Gemma is a Project Director with over 20 years of clinical research experience, including 14 years in project management roles with a specialist focus on patient education, recruitment and retention. She has a proven record of supporting Caidya’s biopharma clients with timely and high-quality delivery of their studies. She has experience across a number of therapy areas, including expertise in Rare Disease (Lipoprotein Lipase Deficiency, Glioblastoma, Lupus, Familial Hypercholesterolemia, TGCT) and Pediatrics (Vaccination, Pancreatitis, Bacterial Infection)

George Hardie, Executive Director of Tobacco Harm Reduction Research, has over 38 years of experience in Inhalation Toxicology and clinical research. George has an MSc in Applied Toxicology. He possesses extensive knowledge of respiratory disease and tobacco harm reduction. Previously, George served as the head of clinical research for a major tobacco company and has authored/co-authored over 20 peer-reviewed papers on tobacco harm reduction.

Claudia Kanitscheider, has over 15 years of leadership experience and scientific expertise in behavioural research working at a well renowned CRO. Claudia has focused on the potential of various new nicotine and tobacco harm reduction products in multiple study types that supports industry regulatory requirements. Claudia is a highly respected behavioural scientist and has collaborated with multiple major tobacco companies.

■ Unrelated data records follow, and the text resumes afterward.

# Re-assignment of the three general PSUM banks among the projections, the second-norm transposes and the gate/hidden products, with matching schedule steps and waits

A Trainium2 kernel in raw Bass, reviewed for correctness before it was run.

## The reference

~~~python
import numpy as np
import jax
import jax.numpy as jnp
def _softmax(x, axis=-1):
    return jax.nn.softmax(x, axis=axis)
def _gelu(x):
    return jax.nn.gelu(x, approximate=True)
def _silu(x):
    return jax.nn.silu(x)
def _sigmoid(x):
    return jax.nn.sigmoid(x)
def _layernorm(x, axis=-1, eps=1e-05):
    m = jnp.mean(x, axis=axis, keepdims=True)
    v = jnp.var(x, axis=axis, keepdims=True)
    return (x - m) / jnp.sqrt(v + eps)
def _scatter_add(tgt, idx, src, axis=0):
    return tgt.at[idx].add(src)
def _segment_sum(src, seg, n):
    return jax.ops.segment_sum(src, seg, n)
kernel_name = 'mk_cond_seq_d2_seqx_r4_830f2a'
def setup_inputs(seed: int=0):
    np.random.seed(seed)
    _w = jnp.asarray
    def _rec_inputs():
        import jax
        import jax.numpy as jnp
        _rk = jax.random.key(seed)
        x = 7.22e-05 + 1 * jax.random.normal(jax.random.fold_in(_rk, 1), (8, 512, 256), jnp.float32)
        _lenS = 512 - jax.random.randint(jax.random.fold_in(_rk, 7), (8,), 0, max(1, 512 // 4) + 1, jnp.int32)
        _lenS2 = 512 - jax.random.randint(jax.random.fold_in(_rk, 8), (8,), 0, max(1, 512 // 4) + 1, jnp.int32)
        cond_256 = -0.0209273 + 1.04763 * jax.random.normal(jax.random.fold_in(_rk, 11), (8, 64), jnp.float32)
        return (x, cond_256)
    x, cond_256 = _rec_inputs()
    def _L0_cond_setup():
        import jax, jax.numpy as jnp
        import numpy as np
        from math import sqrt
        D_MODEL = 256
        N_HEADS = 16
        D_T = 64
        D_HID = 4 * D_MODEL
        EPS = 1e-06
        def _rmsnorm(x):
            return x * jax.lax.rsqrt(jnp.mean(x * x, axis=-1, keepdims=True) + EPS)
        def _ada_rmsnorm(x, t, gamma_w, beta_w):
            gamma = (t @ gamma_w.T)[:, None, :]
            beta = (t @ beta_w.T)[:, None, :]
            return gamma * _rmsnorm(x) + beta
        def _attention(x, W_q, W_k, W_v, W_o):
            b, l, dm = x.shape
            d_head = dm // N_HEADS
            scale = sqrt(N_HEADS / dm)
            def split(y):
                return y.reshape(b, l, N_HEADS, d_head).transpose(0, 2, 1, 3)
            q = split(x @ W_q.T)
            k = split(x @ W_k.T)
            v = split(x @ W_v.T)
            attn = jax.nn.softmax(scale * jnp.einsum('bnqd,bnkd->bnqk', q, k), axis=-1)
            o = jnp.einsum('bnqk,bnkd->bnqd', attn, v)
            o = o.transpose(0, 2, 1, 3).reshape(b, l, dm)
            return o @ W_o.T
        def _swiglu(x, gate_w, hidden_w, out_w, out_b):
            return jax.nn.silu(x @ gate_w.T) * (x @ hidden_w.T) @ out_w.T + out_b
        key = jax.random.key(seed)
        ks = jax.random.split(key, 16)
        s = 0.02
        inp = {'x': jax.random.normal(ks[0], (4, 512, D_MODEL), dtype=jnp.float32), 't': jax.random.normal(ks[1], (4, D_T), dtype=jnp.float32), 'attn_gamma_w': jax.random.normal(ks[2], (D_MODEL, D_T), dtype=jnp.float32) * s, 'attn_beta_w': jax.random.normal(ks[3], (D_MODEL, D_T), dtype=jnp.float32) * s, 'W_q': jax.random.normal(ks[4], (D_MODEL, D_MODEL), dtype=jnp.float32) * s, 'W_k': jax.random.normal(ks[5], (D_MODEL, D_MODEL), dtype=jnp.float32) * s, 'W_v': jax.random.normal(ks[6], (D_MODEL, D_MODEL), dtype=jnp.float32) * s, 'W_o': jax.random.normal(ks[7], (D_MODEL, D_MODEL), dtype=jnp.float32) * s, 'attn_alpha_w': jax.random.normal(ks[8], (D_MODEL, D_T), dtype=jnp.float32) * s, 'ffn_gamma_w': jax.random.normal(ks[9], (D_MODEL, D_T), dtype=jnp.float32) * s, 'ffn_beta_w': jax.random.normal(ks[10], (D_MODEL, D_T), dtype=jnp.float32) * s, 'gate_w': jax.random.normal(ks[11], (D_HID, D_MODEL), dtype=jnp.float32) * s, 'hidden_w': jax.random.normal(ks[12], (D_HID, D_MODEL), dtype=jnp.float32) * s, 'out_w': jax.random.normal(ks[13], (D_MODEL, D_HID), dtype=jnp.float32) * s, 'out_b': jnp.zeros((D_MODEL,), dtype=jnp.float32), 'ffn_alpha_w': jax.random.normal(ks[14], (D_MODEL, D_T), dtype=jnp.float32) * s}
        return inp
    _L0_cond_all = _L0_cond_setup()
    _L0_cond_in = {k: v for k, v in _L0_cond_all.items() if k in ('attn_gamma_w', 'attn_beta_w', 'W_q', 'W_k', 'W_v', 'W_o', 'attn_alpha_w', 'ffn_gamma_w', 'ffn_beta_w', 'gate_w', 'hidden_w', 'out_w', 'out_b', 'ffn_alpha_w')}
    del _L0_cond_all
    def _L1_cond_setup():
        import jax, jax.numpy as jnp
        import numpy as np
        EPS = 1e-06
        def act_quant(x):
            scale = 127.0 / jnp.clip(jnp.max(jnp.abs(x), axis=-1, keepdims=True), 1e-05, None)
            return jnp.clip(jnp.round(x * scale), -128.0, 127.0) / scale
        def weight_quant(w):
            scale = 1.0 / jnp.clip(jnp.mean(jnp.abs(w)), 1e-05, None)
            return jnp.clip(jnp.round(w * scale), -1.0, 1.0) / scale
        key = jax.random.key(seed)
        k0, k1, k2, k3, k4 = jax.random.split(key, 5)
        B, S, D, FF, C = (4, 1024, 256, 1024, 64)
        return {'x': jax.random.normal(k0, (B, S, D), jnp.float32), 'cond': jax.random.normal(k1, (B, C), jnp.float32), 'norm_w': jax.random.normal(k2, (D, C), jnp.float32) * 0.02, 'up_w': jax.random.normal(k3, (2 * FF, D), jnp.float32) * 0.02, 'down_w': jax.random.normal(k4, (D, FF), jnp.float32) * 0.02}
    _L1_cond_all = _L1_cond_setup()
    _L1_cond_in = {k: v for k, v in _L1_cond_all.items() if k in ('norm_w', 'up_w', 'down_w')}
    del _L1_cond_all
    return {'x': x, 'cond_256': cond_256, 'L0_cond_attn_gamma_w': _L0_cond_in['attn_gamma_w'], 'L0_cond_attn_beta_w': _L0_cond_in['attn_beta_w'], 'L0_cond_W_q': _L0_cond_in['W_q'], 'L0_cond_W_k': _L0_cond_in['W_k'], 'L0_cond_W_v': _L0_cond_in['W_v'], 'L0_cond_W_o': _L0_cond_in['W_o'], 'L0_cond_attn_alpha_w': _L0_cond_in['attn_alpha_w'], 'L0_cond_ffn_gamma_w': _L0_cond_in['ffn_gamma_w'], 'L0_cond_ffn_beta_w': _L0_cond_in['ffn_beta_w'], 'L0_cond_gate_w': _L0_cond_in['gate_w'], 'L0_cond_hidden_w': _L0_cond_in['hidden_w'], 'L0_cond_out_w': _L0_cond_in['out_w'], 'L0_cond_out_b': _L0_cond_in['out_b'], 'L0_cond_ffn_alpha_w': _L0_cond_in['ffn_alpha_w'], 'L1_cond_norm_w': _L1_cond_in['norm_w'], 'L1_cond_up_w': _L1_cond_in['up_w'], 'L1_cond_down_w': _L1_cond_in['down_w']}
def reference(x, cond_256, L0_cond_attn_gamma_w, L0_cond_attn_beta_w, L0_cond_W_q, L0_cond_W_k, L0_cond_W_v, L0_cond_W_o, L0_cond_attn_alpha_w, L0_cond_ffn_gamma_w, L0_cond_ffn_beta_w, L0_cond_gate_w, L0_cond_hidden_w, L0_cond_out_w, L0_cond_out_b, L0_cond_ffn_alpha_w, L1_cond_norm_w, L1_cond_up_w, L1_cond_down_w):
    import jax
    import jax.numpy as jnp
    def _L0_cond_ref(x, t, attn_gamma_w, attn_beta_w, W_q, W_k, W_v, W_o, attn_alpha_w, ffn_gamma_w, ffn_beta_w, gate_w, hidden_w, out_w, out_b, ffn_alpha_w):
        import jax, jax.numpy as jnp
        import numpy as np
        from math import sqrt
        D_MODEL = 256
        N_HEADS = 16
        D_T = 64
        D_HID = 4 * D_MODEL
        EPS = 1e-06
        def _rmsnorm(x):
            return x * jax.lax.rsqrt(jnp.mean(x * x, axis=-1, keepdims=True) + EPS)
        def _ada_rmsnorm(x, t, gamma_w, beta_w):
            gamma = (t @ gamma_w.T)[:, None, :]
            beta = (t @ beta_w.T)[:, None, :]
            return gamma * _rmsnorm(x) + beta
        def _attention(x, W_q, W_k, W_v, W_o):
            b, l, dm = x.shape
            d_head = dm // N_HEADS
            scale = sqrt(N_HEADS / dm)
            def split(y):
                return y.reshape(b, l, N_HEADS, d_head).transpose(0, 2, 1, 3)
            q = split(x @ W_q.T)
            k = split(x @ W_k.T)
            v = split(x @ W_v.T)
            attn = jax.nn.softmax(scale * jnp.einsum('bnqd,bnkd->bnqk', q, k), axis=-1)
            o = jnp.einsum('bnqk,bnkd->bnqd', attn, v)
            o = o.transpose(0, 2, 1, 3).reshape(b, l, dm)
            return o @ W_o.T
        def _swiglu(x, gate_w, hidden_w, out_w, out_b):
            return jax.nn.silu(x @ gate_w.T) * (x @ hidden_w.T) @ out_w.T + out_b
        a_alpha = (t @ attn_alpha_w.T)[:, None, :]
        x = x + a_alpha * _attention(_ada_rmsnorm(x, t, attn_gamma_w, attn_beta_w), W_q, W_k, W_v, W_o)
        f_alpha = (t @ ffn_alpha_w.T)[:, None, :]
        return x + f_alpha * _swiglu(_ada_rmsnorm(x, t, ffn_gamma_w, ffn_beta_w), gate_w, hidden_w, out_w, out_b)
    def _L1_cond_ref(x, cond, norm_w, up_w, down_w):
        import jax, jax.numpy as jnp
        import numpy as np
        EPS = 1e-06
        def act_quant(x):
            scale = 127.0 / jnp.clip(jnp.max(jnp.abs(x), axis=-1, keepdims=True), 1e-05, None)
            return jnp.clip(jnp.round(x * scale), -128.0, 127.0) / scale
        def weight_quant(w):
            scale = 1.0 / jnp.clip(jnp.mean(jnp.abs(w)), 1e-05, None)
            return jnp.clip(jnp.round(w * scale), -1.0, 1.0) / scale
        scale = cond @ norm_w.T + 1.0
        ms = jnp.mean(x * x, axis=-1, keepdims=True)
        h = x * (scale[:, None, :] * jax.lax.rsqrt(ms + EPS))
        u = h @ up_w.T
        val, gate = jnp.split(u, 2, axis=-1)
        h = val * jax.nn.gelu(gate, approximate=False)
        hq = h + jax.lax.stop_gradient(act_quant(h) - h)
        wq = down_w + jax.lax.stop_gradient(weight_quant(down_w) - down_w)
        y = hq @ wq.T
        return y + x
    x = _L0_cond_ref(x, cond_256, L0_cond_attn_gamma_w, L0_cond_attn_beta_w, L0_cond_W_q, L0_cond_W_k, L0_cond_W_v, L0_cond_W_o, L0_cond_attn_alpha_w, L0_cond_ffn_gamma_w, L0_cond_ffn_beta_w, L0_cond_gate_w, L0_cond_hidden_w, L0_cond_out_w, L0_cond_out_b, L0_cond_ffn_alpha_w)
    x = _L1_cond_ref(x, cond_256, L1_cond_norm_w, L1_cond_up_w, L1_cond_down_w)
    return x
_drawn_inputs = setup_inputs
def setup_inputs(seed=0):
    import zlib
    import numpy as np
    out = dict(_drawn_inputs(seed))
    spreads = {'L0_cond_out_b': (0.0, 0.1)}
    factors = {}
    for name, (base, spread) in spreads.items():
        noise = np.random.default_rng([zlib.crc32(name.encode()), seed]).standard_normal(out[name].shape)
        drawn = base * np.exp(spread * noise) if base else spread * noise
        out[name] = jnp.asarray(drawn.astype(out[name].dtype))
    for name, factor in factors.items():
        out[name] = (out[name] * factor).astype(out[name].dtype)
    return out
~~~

Neil Sherwood has a degree in Experimental Psychology from the University of Oxford and a Ph.D. in Psychopharmacology from the University of Leeds. After a period in academic research, he joined Novartis Pharma AG as a clinical pharmacologist, and then Japan Tobacco International in 2001 where he oversaw clinical and behavioural research programs. Since 2016 he has acted as a consultant on scientific and regulatory issues. In addition to publishing several studies and reviews, he has been an active member of the CORESTA organisation and currently serves on the Tobacco Harm Reduction committee.

Within Sharp IRT Services, Richard is responsible for managing a variety of different initiatives in addition to the delivery and maintenance of Client IRT systems. These initiatives include designing and oversight of new system functionality such as the Sharp Drug Accountability Modules and Shipment Management functionality. Richard also is an integral part of the development of new processes and setting best practices within the IRT department. Richard manages the team’s day to day activities to deliver multiple projects in an efficient fashion. Richard has over 8 years’ experience in clinical systems development and 11 years of clinical trial experience.

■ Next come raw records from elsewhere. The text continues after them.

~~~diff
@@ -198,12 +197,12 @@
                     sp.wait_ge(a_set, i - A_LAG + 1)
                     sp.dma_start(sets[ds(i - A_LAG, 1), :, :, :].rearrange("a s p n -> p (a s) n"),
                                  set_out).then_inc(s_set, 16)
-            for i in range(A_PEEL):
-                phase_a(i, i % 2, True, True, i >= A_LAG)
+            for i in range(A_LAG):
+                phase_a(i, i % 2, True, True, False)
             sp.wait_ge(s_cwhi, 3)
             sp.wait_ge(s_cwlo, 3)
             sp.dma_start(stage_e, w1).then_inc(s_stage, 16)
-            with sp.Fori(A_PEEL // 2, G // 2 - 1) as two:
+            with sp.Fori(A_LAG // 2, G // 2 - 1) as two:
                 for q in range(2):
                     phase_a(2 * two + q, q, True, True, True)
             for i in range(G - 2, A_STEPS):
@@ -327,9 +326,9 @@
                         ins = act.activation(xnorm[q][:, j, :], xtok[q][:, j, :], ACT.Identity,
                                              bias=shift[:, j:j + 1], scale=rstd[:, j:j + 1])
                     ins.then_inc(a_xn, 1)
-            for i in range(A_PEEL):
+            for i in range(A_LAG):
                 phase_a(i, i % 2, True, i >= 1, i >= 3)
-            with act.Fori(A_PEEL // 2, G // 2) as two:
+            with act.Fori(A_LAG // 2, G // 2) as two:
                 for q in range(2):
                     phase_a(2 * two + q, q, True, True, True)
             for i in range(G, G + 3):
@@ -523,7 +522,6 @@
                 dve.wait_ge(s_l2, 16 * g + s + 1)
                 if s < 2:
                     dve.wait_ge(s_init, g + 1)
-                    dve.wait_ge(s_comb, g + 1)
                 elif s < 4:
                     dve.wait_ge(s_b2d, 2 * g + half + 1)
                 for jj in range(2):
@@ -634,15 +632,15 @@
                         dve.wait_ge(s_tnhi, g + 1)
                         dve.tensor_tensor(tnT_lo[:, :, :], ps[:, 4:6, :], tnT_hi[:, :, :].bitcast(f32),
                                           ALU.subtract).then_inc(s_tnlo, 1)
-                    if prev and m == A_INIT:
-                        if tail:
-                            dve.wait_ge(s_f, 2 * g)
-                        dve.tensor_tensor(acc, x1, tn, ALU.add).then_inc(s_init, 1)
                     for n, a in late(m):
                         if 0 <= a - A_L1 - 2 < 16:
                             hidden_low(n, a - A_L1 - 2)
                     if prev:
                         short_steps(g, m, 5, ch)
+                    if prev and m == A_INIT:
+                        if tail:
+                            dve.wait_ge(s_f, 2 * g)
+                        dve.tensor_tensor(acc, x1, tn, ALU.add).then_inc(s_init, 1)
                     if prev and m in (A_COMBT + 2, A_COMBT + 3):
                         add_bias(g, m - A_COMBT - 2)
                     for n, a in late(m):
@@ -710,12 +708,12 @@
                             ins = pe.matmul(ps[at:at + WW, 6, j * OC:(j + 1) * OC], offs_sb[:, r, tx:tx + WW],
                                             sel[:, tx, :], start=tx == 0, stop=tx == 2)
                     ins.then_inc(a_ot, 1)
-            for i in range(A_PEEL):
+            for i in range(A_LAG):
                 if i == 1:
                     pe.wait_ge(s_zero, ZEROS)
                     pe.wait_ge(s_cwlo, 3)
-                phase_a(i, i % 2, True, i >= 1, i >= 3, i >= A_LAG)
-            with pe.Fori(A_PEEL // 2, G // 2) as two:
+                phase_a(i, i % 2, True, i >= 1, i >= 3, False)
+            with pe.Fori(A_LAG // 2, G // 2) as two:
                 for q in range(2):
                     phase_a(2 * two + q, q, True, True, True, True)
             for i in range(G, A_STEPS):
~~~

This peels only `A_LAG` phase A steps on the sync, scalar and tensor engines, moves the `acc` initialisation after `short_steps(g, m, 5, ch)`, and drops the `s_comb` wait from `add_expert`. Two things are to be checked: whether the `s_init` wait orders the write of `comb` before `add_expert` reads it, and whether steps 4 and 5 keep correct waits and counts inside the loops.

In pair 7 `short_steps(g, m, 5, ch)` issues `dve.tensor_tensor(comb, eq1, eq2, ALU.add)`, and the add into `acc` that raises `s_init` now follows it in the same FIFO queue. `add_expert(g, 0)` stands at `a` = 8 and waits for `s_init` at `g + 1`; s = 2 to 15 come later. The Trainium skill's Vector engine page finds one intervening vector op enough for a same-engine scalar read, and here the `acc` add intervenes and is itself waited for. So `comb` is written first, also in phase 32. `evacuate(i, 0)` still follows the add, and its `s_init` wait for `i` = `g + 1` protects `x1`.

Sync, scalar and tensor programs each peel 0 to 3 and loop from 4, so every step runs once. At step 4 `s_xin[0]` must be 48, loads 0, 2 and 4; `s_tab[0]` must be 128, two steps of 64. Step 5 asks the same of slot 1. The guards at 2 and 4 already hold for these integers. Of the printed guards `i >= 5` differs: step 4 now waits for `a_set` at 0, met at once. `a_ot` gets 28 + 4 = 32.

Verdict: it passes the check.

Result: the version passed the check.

Richard trained at the University of Nottingham Medical School where he gained his degree in biomedical sciences.

Dr. Knudsen is a globally-recognized cancer scientist and executive leader who joined Paradigm Health’s board following a successful term as Chief Executive Officer of the American Cancer Society (ACS) and its advocacy affiliate, ACS Cancer Action Network. Dr. Knudsen previously served as EVP of Oncology Services for Jefferson Health and Enterprise Director of the Sidney Kimmel Comprehensive Cancer Center, a National Cancer Institute (NCI)-designated center of excellence. She has served on the NCI Board of Scientific Advisors and as President of the Association of American Cancer Institutes. She has been a professor at Thomas Jefferson University for over seventeen years, now serving as Professor Emerita.